Monday, 14 March 2016

The Woodville Curse

Croaky voice this morning. This cold has been brewing for a day or two and now its here. The sad thing is I cannot lie in bed like I used to! I'm more comfortable up and about. The paracetomol has lifted the worst of the symptoms so I'm doing some work before the effects wear off.

I'm reading The King's Curse by Philippa Gregory and finding it a depressing tale. One thing I had not realised before opening this book was how many Plantagenets were still around in Tudor times. A vast family, and most of them healthy, unlike the Tudors, who were the absolute opposite. Poor genes, or was it the curse? Gregory has taken up the rumour that Elizabeth Woodville and her daughter Elizabeth spun a curse on learning of the death of the young Plantagenet princes in the tower - whoever killed them would fail to rear sons and grandsons of their own. I first read this in the White Queen, and thought what a stroke of genius it was.

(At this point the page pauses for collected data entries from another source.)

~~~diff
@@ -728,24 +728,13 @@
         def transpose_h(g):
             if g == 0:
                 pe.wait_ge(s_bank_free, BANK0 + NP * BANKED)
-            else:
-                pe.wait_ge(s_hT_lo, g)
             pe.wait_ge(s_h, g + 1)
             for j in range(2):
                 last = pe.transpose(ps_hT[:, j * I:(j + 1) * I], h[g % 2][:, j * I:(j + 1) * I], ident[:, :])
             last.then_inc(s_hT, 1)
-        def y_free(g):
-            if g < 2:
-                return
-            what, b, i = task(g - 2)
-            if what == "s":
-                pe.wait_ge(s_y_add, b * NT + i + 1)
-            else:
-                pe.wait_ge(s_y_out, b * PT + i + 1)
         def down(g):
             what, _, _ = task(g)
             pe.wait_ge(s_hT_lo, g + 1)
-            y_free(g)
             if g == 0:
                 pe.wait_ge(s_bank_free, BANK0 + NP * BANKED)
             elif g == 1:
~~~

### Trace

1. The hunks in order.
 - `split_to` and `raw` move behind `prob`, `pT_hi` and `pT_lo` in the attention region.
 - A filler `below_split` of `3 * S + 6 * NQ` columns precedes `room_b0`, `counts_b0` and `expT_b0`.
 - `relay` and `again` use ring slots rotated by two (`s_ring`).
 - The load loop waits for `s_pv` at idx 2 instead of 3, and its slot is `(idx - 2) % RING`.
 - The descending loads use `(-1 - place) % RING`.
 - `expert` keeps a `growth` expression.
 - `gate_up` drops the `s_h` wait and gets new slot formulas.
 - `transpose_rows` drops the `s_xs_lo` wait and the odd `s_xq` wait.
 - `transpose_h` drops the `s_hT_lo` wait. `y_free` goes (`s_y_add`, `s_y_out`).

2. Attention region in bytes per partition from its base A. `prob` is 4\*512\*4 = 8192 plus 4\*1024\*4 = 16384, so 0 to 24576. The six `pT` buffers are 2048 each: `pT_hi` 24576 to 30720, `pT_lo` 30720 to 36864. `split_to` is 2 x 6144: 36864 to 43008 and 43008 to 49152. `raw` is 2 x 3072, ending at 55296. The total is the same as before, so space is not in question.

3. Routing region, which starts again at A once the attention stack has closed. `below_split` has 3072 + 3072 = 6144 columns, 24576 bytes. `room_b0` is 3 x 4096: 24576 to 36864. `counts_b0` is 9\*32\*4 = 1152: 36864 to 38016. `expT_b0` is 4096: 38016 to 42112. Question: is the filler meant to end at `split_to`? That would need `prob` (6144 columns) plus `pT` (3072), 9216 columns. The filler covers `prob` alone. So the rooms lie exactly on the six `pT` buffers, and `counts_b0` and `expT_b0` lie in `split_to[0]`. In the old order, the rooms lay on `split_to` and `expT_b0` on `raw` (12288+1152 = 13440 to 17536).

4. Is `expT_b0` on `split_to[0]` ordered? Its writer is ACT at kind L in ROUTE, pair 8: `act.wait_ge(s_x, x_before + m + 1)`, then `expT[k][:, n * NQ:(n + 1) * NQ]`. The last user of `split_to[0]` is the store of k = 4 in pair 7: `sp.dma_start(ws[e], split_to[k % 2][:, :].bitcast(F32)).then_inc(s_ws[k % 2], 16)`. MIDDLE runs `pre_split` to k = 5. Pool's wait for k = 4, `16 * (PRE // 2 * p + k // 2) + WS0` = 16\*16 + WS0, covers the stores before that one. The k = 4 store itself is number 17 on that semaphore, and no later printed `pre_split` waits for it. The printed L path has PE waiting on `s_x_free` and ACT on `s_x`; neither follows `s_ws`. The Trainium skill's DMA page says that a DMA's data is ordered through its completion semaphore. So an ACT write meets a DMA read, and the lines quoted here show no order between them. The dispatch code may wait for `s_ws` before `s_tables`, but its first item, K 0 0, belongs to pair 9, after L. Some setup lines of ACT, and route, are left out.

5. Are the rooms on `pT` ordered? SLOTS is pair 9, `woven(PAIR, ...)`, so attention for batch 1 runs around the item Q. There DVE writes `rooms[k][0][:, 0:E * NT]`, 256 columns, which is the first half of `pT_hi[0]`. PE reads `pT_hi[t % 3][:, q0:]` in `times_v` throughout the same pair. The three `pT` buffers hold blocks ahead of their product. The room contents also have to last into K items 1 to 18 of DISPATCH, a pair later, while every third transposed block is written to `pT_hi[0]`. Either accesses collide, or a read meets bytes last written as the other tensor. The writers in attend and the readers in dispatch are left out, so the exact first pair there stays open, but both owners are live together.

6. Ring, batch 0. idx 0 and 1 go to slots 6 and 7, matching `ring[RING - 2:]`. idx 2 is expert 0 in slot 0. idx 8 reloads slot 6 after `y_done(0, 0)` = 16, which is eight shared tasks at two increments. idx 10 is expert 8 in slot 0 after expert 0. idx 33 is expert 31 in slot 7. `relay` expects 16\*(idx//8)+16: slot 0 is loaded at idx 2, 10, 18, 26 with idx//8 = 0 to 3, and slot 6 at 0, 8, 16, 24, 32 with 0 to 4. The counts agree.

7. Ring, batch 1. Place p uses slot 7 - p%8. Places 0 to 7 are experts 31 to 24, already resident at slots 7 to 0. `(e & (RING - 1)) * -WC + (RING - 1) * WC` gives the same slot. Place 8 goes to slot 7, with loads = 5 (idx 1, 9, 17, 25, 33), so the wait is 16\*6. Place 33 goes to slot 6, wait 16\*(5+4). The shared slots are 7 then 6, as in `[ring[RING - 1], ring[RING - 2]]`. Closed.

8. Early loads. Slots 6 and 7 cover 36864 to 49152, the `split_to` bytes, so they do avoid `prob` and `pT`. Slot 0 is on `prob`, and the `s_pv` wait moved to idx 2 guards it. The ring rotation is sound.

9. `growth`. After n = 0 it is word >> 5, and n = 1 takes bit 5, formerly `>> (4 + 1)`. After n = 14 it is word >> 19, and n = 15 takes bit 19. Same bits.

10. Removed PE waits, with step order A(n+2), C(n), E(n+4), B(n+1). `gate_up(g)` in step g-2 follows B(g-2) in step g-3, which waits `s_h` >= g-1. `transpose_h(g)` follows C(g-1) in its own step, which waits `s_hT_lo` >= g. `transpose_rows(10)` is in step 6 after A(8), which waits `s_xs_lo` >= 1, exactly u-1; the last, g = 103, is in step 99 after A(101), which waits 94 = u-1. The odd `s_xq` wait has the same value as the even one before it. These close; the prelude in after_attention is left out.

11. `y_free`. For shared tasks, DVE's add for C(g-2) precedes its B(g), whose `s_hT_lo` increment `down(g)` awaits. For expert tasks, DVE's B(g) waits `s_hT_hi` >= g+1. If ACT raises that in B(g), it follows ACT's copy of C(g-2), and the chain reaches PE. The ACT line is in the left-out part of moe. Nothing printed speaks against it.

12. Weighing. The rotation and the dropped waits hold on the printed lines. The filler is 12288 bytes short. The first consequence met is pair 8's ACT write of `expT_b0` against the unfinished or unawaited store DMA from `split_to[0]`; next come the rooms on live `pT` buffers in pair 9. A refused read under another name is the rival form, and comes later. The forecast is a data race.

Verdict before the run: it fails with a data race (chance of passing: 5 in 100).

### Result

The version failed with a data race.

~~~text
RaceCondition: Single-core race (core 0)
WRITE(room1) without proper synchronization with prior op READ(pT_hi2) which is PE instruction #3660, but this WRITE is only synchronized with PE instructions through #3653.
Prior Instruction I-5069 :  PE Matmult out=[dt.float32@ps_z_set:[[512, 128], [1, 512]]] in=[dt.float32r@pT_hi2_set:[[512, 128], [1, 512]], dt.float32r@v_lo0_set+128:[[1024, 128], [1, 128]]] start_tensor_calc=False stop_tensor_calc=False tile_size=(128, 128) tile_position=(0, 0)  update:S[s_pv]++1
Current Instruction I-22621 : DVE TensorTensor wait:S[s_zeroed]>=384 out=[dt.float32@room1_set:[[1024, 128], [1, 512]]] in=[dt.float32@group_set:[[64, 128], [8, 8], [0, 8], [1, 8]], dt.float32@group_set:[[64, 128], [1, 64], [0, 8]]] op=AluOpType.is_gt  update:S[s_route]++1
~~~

When daughter Elizabeth married Henry Tudor she became a victim of that curse, for her eldest son Arthur died very young. Her second son lived, but most of his children died in the womb or shortly afterwards. One son survived into his teens before he died. Two girls lived into adulthood - Mary and Elizabeth. His one illegitimate but acknowledged son died young. It was not a prolific record for a king with so many rumoured extramarital affairs.

Believe in curses or not, there is a strange rightness to the fact that it exonerates Richard III because I think I am right in saying that though his son died, he died before the Princes in the tower, and before the curse was made.